**Task to complete**
Read through the listing below and return only the lines containing "buffer".

**Records to use**
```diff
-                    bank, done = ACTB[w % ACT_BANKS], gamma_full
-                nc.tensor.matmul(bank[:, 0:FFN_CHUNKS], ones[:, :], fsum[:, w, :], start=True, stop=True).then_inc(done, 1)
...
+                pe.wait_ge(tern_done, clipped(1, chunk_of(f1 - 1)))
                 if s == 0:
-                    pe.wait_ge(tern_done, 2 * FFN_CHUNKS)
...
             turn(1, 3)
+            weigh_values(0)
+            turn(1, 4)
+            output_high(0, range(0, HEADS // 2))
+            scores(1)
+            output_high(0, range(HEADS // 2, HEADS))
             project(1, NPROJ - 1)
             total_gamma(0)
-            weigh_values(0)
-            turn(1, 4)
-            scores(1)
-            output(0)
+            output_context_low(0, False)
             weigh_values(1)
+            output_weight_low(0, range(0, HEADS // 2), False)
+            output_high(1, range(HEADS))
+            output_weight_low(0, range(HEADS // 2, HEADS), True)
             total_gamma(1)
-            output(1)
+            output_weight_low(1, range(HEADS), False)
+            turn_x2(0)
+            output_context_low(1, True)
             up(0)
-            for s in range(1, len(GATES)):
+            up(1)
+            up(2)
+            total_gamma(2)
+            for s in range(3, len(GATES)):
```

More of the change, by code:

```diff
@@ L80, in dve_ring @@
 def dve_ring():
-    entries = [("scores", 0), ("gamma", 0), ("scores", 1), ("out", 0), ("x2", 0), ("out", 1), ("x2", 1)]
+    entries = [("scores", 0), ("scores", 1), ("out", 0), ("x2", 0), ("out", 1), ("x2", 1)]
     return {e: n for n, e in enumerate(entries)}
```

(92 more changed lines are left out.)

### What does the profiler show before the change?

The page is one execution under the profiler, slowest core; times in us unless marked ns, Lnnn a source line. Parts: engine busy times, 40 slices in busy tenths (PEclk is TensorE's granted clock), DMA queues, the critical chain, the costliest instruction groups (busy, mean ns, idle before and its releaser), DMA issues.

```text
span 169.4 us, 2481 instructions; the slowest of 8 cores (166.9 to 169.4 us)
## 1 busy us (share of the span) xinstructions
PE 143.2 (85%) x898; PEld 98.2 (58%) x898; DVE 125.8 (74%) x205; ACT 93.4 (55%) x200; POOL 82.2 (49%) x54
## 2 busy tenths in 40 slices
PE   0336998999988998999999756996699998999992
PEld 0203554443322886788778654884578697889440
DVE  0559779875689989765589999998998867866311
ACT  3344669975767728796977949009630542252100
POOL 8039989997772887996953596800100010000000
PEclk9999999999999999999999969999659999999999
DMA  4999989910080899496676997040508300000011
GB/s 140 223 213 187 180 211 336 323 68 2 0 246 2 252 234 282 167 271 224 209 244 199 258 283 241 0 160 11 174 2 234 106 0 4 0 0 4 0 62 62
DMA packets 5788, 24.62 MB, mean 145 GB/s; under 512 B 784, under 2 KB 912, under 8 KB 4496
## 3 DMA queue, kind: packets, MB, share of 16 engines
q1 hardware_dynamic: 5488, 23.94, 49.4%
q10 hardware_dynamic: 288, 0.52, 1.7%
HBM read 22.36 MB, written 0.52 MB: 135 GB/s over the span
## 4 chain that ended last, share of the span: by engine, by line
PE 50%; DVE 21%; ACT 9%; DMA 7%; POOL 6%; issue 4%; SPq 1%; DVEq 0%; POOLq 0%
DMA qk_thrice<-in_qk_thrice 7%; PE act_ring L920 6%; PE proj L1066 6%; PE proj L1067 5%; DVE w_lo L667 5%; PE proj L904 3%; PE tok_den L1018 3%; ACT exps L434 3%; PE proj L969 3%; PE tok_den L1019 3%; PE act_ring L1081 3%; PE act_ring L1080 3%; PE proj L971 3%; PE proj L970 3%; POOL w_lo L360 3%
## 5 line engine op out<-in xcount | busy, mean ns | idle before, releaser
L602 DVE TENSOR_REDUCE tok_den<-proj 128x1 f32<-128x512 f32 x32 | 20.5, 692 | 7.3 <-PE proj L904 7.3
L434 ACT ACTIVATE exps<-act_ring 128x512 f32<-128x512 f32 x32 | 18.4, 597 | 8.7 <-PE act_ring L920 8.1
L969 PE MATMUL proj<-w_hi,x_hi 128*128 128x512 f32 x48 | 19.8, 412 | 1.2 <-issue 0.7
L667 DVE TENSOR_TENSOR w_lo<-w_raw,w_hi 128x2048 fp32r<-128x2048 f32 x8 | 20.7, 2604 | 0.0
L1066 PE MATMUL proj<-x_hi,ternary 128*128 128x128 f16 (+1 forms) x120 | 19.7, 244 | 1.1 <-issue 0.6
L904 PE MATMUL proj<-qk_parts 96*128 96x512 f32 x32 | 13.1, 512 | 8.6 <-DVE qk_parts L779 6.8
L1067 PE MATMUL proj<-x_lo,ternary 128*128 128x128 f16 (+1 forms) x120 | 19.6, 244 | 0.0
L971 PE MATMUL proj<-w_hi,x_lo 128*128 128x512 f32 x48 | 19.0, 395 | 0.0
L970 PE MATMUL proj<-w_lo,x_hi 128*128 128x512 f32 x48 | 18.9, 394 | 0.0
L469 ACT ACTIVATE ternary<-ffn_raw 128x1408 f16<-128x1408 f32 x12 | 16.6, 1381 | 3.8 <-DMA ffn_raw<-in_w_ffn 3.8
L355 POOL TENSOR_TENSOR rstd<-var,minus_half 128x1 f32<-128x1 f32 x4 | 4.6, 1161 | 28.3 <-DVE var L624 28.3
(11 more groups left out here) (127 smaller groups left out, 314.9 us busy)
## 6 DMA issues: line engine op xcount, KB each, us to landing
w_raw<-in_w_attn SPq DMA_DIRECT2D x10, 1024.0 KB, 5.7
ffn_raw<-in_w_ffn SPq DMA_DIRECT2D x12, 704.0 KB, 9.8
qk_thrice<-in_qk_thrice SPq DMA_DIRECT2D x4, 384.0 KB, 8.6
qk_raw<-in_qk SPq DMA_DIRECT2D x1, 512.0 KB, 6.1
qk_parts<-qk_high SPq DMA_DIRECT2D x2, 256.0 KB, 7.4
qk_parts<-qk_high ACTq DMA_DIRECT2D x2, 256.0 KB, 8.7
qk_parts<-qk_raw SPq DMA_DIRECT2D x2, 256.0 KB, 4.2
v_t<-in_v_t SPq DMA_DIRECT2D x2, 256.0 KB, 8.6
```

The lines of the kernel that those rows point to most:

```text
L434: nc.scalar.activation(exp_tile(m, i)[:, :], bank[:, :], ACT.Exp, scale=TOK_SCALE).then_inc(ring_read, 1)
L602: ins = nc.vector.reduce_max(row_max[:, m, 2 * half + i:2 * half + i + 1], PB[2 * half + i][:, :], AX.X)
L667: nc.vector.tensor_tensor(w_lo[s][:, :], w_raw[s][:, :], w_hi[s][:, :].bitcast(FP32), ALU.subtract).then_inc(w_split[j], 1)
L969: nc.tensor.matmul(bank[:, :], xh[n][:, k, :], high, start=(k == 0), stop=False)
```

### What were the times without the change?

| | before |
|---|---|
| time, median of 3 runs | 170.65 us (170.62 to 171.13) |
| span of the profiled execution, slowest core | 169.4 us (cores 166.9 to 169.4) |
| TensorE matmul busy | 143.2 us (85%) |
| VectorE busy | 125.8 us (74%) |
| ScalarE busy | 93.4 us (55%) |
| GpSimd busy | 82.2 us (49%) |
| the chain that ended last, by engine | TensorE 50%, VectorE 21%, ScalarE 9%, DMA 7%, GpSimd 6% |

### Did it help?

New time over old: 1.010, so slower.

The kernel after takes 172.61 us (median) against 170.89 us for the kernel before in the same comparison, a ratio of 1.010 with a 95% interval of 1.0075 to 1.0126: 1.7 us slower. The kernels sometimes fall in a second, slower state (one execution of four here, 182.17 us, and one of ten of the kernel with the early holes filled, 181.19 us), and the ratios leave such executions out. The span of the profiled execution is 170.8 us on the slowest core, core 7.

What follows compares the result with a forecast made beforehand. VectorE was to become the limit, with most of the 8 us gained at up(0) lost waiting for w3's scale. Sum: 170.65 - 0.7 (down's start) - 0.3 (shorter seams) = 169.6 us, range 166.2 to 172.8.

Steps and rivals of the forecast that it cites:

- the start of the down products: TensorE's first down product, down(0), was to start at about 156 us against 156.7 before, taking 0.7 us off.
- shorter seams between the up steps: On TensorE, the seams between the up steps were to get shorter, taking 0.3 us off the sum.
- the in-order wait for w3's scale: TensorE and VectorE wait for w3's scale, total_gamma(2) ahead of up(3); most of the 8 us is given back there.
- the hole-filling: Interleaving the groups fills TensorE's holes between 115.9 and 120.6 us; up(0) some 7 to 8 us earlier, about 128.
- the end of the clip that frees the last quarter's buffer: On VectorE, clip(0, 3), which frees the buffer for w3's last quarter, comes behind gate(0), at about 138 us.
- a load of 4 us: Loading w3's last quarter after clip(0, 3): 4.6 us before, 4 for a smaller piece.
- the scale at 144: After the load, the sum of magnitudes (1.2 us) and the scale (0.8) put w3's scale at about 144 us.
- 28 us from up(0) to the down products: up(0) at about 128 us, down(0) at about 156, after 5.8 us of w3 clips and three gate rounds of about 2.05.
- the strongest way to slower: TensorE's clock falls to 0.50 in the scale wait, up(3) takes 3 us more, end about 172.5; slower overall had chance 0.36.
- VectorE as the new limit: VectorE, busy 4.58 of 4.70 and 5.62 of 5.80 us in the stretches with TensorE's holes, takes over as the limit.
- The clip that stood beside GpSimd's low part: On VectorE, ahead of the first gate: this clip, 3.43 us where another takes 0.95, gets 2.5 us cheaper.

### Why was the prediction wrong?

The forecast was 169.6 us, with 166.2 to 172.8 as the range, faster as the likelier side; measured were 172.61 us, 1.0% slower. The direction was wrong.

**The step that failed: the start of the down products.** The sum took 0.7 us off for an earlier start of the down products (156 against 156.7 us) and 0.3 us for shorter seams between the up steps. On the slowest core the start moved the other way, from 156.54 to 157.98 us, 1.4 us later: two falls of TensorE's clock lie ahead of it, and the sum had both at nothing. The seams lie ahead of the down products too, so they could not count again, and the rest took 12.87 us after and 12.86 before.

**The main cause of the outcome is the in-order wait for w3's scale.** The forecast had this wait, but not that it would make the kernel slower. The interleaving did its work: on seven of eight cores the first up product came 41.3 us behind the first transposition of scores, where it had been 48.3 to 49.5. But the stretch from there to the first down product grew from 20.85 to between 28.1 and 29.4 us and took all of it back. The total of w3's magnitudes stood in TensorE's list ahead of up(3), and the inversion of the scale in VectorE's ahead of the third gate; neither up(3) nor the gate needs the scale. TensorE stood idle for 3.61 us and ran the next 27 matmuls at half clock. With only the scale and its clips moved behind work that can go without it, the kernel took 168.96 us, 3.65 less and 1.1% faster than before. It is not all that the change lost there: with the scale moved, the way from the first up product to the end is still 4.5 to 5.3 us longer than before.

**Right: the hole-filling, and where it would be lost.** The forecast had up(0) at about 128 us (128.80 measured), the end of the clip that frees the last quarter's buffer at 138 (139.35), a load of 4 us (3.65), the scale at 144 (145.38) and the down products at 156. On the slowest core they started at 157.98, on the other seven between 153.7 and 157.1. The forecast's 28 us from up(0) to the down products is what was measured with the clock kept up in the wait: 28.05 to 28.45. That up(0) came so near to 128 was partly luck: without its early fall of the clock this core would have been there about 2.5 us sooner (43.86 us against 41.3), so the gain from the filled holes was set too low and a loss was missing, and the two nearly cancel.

**Reply to the exercise**
- the end of the clip that frees the last quarter's buffer: On VectorE, clip(0, 3), which frees the buffer for w3's last quarter, comes behind gate(0), at about 138 us.
**Right: the hole-filling, and where it would be lost.** The forecast had up(0) at about 128 us (128.80 measured), the end of the clip that frees the last quarter's buffer at 138 (139.35), a load of 4 us (3.65), the scale at 144 (145.38) and the down products at 156. On the slowest core they started at 157.98, on the other seven between 153.7 and 157.1. The forecast's 28 us from up(0) to the down products is what was measured with the clock kept up in the wait: 28.05 to 28.45. That up(0) came so near to 128 was partly luck: without its early fall of the clock this core would have been there about 2.5 us sooner (43.86 us against 41.3), so the gain from the filled holes was set too low and a loss was missing, and the two nearly cancel.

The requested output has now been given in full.